Um, dude, if you are seeing her OTC and not paying for it she needs to know that you are married. Don't be an asshole.

Your credibility index just dropped to zero by the way...

rickdugan
03-28-2011, 08:20 PM
Um, dude, if you are seeing her OTC and not paying for it she needs to know that you are married. Don't be an asshole.

Your credibility index just dropped to zero by the way...

Damn it Yoda, you just had to go and blurt it out, didn't you. :)

I posted what I did in the hope that he would dig himself in a little deeper first. He obviously lied to this girl, but I was curious as to whether he was going to admit it. I was also really hoping to see how much further he was willing to take the BS "she's doing it because I'm a customer" routine.

I suppose there's always the next one...

Jessie_tinydancer
03-29-2011, 06:34 AM
Thanks for the responses. The other thing I should mention is that I am married. She does not know that. I feel as long as I pay her at the club our personal relationships should not matter. However, I am starting to feel guilty if she really has stronger feelings for me. Because I'm paying her I feel I don't need to bring this up. I feel as long as she keeps accepting money we are still on a customer - dancer relationship. Our OTC encounters have just been dates with no sex, other then a good nite kiss. What do y'all think?


You dont HAVE to do anything. But the right thing to do would be to tell her because it sounds like she likes you. Im not about to get into any moral judgement here. How do you know she didnt lie when she said she was divorced? Maybe shes still married. I tell customers I am divorced all the time. Would you care that she lied to you?

swalbr
03-29-2011, 06:49 AM
Um, dude, if you are seeing her OTC and not paying for it she needs to know that you are married. Don't be an asshole.

Your credibility index just dropped to zero by the way...


The whole atmosphere of stripclubs is based on a big lie or fantasy. Dancers pretend to be into you and you pay for that. Also, presumably we are all adults, or should be, so we know this is NOT the same as meeting someone OTC. Over the years we have had great times ITC and both of us have divulged very little about our personal lives. She loves sex and we are definately compatible on that level. I am always respectful and see her about twice a month ITC. I pay her well but certainly not excessively. When we have gone OTC, it has never been on a weekend and she is aware that I am most likely in a relationship with someone else. She has asked and I have told her that much. I know she sees other people as well and is also in a relationship with someone in a different location. We just don't get into that many specifics. Genuine feelings could still happen under these circumstances. Again, I have never asked nor received freebies from this woman on our OTC "dates". We just shared some great times which I paid for (dinners etc). Should she tell me she wants to take this in another direction as opposed to a paying customer, I would decline at that point. As long as we are all mature I don't see the harm in this "relationship". Try not to be so judgemental.

yoda57us
03-29-2011, 10:07 AM
The whole atmosphere of stripclubs is based on a big lie or fantasy. Dancers pretend to be into you and you pay for that.

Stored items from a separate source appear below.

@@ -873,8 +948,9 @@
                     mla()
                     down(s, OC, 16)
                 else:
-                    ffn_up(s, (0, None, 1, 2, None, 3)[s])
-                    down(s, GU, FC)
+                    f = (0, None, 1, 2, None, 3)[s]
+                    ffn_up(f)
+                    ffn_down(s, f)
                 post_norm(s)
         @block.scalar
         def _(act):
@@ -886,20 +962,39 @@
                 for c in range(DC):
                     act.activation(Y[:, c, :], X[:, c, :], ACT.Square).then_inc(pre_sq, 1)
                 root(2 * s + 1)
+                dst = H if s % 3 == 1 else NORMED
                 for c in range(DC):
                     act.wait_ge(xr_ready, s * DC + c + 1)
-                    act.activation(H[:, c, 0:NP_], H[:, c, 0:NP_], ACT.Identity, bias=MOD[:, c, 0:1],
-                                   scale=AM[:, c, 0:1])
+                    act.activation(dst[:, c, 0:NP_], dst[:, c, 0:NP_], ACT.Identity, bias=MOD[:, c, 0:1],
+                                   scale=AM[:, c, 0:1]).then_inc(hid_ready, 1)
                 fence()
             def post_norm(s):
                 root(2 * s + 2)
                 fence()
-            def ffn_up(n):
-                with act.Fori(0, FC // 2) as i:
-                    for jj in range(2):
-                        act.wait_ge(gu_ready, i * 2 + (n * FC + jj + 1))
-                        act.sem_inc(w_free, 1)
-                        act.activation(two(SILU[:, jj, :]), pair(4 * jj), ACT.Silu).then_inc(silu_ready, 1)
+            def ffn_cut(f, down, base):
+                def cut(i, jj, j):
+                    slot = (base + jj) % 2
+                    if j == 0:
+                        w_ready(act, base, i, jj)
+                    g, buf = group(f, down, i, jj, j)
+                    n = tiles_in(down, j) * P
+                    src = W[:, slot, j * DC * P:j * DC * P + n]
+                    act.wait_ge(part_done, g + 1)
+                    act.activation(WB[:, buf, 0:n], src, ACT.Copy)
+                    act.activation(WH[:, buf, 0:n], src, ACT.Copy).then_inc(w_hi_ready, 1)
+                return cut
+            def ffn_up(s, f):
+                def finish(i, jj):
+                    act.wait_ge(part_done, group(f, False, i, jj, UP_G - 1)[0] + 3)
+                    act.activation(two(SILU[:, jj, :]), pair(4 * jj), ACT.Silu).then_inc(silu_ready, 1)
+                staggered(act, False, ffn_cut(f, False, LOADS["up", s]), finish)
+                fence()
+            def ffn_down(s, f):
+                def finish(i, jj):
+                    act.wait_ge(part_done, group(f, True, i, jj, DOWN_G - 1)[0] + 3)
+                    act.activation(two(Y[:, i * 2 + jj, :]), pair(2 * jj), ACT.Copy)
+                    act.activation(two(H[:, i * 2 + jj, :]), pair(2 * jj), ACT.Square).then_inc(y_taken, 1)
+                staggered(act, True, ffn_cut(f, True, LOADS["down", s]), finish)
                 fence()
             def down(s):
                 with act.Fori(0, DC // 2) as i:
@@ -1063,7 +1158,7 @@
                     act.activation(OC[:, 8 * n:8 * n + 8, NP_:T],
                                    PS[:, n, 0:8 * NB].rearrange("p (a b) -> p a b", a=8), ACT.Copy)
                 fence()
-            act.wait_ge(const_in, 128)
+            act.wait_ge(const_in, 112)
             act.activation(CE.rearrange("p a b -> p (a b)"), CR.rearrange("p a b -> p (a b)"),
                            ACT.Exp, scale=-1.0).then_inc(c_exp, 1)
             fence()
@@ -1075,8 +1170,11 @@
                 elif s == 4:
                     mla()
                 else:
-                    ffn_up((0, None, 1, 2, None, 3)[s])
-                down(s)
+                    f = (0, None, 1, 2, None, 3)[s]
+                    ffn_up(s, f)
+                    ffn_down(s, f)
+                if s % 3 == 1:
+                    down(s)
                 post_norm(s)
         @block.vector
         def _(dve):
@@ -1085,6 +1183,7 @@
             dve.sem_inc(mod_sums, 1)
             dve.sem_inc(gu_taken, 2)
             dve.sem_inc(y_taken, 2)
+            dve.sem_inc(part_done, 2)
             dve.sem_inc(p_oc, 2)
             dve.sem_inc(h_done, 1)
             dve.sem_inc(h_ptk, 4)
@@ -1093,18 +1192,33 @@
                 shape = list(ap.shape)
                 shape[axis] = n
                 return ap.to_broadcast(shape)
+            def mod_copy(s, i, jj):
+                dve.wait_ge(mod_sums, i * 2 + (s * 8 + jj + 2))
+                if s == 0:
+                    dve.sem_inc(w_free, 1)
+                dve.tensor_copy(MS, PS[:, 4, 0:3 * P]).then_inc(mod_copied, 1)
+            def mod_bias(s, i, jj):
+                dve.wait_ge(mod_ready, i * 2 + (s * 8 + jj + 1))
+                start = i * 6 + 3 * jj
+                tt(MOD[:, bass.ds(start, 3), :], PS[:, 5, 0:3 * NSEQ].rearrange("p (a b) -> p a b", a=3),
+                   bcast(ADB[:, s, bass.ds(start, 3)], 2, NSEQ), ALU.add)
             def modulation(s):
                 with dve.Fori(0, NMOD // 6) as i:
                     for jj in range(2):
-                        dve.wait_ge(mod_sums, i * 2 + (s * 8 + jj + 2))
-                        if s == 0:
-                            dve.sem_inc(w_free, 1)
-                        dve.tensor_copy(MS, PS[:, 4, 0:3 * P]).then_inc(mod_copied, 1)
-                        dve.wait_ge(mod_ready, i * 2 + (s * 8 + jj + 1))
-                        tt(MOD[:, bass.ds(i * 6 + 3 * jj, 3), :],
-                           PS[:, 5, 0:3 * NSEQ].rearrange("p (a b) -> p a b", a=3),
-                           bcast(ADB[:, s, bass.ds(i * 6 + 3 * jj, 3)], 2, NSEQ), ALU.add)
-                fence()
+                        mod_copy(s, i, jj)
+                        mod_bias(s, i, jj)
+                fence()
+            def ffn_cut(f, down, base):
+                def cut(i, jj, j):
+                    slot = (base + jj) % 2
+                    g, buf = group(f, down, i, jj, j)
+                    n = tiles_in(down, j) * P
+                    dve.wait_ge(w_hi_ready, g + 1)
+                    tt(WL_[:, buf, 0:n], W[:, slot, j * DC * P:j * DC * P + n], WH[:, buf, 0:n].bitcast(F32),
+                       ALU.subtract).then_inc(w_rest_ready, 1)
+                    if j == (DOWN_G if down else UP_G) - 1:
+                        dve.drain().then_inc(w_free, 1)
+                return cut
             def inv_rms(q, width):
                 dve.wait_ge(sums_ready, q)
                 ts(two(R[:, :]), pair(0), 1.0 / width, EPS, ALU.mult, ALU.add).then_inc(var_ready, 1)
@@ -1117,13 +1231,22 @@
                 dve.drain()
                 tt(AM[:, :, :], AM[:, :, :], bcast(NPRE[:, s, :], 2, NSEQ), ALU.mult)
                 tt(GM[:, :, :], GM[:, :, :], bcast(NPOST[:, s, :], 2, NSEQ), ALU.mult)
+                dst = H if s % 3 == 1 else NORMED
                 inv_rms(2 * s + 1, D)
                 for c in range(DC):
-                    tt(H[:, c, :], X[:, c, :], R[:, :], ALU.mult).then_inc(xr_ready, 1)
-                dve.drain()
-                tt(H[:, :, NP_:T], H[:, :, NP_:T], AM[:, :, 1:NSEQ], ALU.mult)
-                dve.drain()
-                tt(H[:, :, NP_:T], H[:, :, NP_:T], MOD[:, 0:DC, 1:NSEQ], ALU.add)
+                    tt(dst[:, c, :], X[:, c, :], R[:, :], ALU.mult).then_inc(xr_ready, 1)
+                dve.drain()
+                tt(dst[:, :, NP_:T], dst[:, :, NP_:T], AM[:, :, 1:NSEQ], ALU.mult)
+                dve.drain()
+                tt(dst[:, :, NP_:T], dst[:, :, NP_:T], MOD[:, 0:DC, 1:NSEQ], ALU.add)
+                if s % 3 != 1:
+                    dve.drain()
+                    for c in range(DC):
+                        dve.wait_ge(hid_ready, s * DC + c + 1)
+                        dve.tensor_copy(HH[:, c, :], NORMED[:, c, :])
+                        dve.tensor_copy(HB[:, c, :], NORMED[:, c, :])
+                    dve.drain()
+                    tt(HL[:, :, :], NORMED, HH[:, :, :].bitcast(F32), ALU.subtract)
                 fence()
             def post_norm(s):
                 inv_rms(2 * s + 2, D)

Agreed, We are talking about your OTC encounters though. Inside the club ones personal situation is irrelevant.


When we have gone OTC, it has never been on a weekend and she is aware that I am most likely in a relationship with someone else. She has asked and I have told her that much. I know she sees other people as well and is also in a relationship with someone in a different location. We just don't get into that many specifics. Genuine feelings could still happen under these circumstances.

Well, which is it? Does she know that you are involved or just suspect it? See, the problem with being intentionally vague is that you may be leading her to believe that whatever you are involved in may not be that serious. What exactly is the problem with just telling her that you are married? Oh, I know! You want her to have sex with you...


Again, I have never asked nor received freebies from this woman on our OTC "dates". We just shared some great times which I paid for (dinners etc). Should she tell me she wants to take this in another direction as opposed to a paying customer, I would decline at that point.

LMAO! I was married and did the same thing you are doing for the better part of fifteen years. Honestly, I would have had sex with any dancer who offered it up OTC and you know damn well that you would to! The only difference is, since I always told them I was married, we both had all of our cards on the table.


As long as we are all mature I don't see the harm in this "relationship".

There is no maturity without honesty.


Try not to be so judgemental.

Um, OK, Try not to be so full of shit...

rickdugan
03-29-2011, 10:39 AM
swal, you are full of shit.

I don't believe for a second that, in all of the time she spent with you ITC and OTC, she never asked about your marital status. And in the remote chance that she did not, you are no doubt removing your wedding ring before you see her. So either you are outright lying to her (my vote), or at the very least you are taking steps to deceive her.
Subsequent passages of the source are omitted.